SPACE AND COSMIC RAY PHYSICS SEMINAR

University of Maryland
Atlantic Building, Room 2400 4:30 PM Monday, February 28, 2011
Coffee, Tea & Snacks 4:15-4:30 PM

Mr. Yi-Hsin Liu
University of Maryland

The kinetic structure of collisionless slow shocks

A 2-D Riemann problem in Particle-In-Cell simulations is designed to study the development and dynamics of the slow shocks that are thought to form at the boundaries of reconnection exhausts.
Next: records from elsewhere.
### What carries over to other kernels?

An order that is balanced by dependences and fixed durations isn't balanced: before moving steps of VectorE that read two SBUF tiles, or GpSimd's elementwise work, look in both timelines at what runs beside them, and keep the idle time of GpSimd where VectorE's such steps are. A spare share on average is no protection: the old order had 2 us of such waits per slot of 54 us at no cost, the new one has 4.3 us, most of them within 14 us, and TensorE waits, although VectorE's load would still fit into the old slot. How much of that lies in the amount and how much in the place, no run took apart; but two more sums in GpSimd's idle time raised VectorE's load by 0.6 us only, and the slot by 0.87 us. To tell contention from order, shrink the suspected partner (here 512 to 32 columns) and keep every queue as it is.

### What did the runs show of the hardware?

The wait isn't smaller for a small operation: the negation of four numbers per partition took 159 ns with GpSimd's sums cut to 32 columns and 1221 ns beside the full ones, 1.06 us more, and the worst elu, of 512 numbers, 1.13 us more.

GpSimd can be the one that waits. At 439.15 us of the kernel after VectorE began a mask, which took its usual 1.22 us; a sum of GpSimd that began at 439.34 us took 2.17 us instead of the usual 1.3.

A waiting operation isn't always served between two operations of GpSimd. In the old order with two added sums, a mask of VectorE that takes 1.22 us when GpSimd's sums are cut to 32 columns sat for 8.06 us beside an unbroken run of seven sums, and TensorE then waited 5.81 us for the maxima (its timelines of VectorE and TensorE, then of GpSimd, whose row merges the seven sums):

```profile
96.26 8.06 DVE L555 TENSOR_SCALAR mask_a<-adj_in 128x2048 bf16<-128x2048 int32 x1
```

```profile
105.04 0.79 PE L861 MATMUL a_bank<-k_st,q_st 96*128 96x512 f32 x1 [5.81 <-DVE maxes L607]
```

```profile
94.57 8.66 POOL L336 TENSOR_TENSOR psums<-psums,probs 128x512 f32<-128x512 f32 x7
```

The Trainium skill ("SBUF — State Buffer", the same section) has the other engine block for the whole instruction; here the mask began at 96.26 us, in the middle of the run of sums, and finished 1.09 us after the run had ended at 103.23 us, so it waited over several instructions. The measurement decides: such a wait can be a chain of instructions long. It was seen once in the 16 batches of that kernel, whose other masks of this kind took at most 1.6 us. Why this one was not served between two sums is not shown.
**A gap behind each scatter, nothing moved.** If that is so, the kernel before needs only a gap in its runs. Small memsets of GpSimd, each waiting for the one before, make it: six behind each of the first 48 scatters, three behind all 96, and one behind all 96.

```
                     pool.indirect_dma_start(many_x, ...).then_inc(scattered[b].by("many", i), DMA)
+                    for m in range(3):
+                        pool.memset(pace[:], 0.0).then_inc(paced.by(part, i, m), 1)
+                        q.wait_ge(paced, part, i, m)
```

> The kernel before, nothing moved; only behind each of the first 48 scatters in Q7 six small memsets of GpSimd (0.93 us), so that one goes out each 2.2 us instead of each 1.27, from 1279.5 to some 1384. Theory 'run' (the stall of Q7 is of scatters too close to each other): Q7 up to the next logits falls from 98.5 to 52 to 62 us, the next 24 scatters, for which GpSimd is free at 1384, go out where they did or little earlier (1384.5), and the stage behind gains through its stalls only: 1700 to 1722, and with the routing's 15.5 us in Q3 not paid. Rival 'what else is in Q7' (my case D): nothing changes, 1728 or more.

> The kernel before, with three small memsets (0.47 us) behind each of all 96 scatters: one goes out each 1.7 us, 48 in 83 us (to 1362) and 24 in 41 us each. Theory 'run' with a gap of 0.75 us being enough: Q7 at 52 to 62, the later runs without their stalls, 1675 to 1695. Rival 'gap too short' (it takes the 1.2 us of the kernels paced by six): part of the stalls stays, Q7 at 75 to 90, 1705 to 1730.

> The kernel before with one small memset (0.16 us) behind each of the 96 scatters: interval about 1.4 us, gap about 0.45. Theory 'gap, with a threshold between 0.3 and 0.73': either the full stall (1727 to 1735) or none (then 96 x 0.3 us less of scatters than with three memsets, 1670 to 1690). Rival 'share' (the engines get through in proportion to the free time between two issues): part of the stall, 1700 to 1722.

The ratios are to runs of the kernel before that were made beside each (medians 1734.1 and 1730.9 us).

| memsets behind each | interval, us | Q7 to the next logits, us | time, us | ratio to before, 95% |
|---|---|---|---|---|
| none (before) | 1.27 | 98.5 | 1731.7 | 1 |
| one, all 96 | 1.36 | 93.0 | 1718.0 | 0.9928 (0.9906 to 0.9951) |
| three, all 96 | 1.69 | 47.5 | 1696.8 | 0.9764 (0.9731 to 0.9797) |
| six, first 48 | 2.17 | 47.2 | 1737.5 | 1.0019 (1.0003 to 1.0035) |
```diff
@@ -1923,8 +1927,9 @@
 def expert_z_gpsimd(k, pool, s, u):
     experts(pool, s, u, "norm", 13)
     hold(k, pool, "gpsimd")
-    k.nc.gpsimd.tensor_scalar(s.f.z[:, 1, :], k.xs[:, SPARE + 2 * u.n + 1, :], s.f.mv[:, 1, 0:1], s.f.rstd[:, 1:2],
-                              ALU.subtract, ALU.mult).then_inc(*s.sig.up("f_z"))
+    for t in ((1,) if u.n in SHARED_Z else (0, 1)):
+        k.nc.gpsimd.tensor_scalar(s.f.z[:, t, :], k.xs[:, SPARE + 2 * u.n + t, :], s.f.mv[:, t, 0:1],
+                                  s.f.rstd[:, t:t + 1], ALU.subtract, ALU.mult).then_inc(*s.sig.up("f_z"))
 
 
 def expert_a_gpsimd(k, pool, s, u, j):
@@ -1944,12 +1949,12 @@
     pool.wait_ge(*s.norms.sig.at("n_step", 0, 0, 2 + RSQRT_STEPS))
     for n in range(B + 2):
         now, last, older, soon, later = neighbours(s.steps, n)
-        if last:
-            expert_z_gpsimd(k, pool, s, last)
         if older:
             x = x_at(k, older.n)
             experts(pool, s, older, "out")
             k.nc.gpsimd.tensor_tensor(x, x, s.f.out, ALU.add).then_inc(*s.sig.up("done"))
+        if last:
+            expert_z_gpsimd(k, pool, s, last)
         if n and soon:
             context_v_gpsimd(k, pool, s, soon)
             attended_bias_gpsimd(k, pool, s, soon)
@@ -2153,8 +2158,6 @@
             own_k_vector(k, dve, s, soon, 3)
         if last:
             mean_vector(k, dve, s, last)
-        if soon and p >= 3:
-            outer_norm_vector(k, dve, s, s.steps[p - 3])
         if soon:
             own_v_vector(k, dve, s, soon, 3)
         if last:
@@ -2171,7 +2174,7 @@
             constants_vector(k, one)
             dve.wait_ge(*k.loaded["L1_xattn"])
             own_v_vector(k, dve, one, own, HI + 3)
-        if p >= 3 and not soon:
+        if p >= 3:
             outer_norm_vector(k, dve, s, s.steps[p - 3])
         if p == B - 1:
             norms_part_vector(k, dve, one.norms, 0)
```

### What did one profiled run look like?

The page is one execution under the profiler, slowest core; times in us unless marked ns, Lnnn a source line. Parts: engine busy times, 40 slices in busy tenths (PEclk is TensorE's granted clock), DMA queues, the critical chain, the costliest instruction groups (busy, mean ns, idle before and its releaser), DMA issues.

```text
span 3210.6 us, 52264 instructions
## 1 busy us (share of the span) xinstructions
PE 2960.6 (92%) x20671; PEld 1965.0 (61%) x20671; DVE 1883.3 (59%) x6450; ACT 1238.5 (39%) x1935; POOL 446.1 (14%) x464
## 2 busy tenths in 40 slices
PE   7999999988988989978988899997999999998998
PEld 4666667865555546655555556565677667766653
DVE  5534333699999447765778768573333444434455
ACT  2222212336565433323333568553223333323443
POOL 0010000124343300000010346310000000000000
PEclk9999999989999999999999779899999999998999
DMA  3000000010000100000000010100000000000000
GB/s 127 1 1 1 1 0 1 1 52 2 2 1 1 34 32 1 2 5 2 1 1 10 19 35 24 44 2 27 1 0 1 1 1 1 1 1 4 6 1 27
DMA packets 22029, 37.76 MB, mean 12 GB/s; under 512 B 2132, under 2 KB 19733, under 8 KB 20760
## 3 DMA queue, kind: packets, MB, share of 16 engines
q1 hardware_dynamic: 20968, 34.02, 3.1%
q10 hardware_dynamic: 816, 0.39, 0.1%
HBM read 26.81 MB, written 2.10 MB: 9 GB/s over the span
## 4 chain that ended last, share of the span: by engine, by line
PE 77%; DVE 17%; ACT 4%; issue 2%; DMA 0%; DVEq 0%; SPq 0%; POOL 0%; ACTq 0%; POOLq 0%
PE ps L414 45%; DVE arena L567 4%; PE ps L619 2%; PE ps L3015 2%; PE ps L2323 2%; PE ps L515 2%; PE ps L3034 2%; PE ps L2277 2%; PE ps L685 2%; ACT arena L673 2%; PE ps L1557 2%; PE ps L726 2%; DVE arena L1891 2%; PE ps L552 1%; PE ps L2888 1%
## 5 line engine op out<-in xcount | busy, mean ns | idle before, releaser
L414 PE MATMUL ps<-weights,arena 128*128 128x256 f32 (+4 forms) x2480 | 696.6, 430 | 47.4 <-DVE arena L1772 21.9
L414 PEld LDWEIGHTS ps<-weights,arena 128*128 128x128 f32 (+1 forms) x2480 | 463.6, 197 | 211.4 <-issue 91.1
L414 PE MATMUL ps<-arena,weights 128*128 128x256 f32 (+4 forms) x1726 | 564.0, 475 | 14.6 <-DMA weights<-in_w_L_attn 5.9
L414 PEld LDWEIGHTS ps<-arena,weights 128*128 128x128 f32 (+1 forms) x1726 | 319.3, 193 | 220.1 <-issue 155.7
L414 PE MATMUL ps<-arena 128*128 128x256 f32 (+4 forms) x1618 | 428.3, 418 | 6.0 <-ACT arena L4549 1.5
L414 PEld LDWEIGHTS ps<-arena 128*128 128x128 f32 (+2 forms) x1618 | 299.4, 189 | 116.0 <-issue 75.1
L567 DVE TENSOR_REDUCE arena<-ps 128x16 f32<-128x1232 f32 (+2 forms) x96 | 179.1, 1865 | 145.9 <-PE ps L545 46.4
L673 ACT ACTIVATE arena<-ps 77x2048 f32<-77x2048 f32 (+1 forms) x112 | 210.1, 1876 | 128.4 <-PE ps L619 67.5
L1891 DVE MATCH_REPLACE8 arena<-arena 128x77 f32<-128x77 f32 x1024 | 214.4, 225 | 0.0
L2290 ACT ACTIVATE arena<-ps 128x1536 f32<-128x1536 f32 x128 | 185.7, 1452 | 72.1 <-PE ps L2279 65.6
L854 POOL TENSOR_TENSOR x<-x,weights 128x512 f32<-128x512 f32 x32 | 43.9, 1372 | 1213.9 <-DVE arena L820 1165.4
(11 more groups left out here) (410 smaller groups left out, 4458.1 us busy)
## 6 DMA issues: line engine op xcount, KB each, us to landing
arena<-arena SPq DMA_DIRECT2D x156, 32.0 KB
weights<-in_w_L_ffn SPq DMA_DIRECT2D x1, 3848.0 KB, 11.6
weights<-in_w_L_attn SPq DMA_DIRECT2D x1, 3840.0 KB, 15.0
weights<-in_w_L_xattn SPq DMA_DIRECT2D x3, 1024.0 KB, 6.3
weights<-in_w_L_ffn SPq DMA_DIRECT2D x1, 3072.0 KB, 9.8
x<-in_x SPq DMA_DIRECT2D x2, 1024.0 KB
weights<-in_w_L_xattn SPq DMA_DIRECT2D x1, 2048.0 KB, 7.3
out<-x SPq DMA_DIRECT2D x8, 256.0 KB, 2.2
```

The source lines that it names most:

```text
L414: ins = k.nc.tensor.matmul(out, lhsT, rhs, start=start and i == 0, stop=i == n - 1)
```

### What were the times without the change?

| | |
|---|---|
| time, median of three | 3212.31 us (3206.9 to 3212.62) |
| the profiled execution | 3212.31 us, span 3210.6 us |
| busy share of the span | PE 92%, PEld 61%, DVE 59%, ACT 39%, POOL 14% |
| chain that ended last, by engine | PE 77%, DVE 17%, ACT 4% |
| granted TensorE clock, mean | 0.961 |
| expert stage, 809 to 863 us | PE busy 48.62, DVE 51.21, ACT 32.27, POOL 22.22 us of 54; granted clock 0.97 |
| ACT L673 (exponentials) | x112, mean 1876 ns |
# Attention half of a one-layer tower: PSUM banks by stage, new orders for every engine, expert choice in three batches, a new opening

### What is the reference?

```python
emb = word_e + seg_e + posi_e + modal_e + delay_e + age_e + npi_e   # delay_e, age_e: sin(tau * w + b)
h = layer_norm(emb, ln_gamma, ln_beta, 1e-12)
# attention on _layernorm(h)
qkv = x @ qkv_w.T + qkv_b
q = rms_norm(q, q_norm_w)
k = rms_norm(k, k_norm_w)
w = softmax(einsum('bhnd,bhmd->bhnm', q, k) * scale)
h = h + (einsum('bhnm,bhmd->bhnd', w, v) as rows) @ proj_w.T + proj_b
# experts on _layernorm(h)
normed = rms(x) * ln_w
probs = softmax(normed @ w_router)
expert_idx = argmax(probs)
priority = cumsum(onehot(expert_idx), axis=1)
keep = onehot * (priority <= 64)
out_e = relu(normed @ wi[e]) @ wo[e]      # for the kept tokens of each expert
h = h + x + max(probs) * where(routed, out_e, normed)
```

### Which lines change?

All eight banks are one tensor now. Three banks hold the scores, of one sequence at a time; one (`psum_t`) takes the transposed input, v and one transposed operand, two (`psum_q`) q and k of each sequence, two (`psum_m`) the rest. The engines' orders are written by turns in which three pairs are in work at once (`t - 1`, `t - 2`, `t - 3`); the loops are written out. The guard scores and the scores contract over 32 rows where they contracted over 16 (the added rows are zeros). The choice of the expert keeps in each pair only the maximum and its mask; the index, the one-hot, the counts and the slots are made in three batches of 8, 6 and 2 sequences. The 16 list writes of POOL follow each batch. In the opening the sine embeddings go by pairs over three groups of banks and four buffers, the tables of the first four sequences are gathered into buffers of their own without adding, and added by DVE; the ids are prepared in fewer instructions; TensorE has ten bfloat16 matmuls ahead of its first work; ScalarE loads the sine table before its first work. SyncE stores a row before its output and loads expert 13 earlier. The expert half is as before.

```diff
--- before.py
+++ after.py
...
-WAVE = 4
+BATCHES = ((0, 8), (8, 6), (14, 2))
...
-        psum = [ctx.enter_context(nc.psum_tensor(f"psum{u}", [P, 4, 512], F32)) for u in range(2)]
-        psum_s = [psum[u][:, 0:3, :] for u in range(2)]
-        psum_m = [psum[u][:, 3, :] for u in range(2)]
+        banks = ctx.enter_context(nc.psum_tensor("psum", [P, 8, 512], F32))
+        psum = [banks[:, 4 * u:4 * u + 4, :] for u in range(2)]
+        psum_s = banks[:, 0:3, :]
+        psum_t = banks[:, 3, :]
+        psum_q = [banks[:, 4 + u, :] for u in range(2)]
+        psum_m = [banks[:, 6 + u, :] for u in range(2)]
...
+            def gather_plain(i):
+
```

Unanswered questions remain concerning the kinetic structure of such shocks in a collisionless plasma and the associated mechanisms leading to particle heating (such as suggested in the context of solar flares and the solar wind). Simulations are carried out for varying ratios of normal magnetic field to the transverse upstream magnetic field ( i.e., propagation angle with respect to the upstream magnetic field). When the angle is sufficiently oblique, the simulations reveal a large firehose-sense (P|| > P) temperature anisotropy in the downstream region, accompanied by a transition from a coplanar slow shock to a non-coplanar rotational mode. In the downstream region the firehose stability parameter ε = 1 - μ0(P|| - P) / B2 tends to lock into 0.25. This balance arises from the competition between counterstreaming ions, which drives ε down, and the scattering due to ion inertial scale waves, which are driven unstable by the downstream rotational wave. At very oblique propagating angles, 2-D turbulence also develops in the downstream region.

An explanation for the critical value 0.25 is proposed by examining anisotropic fluid theories, in particular the Anisotropic Derivative Nonlinear-Schrödinger-Burgers equations, with an intuitive model of the energy closure for the downstream counterstreaming ions. The anisotropy value of 0.25 is significant because it is closely related to the location where the slow and intermediate waves propagate at the same speed, and corresponds to the lower bound of the coplanar to non-coplanr transition that occurs inside a compound slow shock(SS)/rotational discontinuity(RD) wave. This work implies that it is a pair of compound SS/RD waves that bound the reconnection outflow, instead of a pair of switch-off slow shocks as in Petschek's model. This fact might explain the rareness of the in-situ observation of Petschek-reconnection-associated slow shocks.